“The release was in error in many respects and has been removed from the AFMC website,” Lt. Col. Todd Vician, an Air Force spokesman at the Pentagon, said in a prepared statement. “The Air Force guidance did not address family members who are not Air Force members or employees, nor does it apply to personally owned computers.”
The AFMC, a major command which includes Wright-Patterson and nine other Air Force bases around the country, told its employees in a Web posting last week that the documents leaked in recent months, which include military and intelligence reports from Afghanistan and Iraq and U.S. diplomatic cables discussing foreign governments, should be assumed to contain classified material.
Air Force employees found to have downloaded the leaked documents could face prosecution, including possible charges of dereliction of duty for military members, said the AFMC, based at Wright-Patterson.
Vician said he was aware of a “few instances” across the Air Force of personnel downloading the forbidden documents, but he had no details.
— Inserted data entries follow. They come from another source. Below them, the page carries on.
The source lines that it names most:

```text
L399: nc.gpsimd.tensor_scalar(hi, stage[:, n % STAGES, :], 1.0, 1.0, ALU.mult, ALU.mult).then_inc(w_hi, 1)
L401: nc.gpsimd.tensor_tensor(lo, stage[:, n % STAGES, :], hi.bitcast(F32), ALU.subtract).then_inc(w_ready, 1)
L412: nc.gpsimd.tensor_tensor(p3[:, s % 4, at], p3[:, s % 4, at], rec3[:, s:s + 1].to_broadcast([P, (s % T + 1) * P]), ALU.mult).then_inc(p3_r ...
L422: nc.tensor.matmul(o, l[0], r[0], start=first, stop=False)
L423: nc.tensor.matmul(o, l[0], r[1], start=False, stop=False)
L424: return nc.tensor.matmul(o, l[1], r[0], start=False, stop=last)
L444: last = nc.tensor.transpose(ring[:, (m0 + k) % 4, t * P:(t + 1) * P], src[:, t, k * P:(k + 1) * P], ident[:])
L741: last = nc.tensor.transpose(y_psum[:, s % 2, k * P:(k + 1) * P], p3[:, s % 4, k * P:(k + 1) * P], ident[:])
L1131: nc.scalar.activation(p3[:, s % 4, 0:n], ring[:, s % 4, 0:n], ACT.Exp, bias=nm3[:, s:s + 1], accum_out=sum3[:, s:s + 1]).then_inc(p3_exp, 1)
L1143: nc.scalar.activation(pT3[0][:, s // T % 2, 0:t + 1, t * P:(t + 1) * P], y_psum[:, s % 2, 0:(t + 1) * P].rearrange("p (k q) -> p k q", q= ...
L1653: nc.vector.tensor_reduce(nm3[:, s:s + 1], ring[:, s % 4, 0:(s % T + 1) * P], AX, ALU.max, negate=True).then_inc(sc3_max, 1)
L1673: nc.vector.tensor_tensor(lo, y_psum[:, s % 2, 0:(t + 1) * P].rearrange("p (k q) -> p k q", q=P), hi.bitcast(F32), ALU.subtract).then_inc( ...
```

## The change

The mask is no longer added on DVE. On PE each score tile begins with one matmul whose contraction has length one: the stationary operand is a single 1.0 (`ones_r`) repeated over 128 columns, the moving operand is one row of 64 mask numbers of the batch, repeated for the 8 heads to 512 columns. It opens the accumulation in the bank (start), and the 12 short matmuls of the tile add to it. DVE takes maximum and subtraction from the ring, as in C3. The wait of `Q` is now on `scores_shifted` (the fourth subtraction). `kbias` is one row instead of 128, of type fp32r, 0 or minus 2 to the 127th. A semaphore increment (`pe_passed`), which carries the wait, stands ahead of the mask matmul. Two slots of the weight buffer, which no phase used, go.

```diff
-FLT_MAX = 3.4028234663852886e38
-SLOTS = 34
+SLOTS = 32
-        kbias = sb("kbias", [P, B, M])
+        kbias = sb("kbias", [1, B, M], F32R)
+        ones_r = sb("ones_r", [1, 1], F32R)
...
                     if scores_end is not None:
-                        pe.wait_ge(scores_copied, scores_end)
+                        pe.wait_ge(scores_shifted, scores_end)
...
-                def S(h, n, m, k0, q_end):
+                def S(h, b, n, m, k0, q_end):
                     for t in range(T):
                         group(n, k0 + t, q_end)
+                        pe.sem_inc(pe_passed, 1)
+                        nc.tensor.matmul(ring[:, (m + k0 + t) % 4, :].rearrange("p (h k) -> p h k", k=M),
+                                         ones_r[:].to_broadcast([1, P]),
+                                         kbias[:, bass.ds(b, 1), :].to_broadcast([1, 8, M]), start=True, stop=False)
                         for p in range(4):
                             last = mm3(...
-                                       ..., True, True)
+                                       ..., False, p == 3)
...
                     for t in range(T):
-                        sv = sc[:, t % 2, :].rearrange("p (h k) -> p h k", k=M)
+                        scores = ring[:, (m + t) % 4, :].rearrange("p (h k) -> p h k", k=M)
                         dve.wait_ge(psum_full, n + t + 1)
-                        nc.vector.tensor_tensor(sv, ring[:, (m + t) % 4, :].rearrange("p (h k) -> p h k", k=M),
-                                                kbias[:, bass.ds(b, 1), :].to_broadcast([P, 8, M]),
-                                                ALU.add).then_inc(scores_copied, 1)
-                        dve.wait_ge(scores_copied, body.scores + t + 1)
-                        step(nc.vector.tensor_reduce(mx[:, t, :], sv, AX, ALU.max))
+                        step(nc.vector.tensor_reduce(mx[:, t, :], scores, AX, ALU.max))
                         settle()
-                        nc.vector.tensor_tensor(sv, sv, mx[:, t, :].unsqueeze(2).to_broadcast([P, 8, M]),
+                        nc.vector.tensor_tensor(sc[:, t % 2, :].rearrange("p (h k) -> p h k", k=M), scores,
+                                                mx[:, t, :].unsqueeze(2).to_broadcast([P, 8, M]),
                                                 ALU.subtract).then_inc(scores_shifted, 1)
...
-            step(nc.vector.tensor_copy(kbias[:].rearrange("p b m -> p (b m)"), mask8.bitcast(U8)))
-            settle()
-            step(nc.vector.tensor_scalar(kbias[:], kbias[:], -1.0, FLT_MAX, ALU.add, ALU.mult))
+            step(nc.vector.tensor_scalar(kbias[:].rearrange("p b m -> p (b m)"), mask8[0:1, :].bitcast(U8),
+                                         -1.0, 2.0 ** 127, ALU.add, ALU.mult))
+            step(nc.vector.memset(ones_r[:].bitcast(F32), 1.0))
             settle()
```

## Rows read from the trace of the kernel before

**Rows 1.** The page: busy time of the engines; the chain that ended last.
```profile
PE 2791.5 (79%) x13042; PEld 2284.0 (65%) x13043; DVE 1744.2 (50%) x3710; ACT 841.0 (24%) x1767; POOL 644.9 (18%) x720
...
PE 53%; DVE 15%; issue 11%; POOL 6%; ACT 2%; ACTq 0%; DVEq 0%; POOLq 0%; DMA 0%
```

The AFMC said it was unaware of any instances within its 10 bases.
Access from the Air Force computer network to the Wikileaks website has been blocked, Vician said.
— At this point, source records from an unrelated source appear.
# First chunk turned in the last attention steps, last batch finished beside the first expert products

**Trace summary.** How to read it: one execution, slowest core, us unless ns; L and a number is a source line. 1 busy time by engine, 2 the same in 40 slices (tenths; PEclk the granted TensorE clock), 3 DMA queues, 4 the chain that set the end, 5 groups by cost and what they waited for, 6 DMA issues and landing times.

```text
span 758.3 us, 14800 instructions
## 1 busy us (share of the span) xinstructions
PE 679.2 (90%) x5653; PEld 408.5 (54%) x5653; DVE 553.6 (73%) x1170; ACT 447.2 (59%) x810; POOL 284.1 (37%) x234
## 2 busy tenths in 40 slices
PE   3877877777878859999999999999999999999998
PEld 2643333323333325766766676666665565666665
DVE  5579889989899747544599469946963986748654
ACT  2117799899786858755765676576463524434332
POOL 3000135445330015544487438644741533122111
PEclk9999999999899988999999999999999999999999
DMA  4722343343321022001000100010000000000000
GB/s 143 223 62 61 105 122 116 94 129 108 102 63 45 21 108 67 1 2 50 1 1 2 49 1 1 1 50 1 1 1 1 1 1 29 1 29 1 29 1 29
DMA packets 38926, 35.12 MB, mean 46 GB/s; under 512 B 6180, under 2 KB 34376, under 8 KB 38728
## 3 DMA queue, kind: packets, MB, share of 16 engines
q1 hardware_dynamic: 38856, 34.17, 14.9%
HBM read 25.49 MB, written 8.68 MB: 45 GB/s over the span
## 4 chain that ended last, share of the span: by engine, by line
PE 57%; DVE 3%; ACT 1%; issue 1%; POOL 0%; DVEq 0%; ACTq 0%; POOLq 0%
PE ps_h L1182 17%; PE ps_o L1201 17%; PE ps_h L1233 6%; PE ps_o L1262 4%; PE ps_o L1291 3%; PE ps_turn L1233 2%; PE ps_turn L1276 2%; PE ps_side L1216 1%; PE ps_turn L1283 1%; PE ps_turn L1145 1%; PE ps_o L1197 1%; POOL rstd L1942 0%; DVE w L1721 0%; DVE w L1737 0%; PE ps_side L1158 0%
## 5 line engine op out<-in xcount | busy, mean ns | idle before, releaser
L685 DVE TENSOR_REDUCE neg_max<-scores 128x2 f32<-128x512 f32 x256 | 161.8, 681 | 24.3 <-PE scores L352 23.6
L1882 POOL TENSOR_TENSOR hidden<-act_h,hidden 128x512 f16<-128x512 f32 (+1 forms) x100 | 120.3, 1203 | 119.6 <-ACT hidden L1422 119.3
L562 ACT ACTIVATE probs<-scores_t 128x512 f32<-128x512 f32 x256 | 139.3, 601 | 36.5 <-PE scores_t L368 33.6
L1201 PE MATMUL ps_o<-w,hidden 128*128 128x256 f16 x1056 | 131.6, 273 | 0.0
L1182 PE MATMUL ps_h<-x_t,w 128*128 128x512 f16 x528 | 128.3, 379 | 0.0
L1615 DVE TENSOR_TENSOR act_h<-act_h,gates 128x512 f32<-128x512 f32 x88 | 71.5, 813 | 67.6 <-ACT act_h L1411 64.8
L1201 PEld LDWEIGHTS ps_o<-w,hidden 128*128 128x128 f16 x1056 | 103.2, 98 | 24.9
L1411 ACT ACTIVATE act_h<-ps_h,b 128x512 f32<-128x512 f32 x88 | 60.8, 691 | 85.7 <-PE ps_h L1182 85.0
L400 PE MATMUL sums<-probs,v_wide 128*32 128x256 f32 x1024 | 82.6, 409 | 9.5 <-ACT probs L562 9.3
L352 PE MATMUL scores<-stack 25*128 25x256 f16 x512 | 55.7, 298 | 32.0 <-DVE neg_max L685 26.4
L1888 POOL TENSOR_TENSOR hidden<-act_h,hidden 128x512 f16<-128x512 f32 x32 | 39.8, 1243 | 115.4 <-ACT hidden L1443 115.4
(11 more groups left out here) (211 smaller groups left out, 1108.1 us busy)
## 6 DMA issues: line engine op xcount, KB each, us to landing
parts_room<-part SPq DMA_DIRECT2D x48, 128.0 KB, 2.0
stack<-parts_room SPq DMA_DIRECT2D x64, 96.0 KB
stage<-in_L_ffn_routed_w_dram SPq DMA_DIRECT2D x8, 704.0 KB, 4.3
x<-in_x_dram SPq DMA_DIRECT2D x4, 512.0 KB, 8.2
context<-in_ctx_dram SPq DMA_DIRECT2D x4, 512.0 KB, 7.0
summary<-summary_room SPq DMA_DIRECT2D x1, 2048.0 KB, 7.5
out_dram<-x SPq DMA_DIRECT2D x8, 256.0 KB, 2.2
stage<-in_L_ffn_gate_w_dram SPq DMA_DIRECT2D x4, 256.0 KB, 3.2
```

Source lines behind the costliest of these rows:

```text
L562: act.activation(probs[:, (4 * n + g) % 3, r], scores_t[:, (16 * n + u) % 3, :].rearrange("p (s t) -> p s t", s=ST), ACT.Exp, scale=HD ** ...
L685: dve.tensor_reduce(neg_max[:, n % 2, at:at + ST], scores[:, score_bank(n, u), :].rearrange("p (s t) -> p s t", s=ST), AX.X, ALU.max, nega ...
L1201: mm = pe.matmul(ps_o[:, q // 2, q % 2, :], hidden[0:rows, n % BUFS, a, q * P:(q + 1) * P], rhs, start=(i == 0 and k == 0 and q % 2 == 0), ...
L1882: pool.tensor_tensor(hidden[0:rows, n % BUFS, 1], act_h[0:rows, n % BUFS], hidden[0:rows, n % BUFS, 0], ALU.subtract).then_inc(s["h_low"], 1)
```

Defense analyst Loren Thompson acknowledged that the Air Force is implementing a directive sent across the Defense Department, but he questioned what impact it will have in an age of easy computer access to information.
“I think what this directive shows is how out of step with the information age the American military really is,” said Thompson, chief operating officer of the Lexington Institute in Arlington, Va. “It just makes the military look foolish to put out directives like this.”
The Obama administration has condemned Wikileaks for making the sensitive documents public and has said it is investigating to determine how the documents were leaked.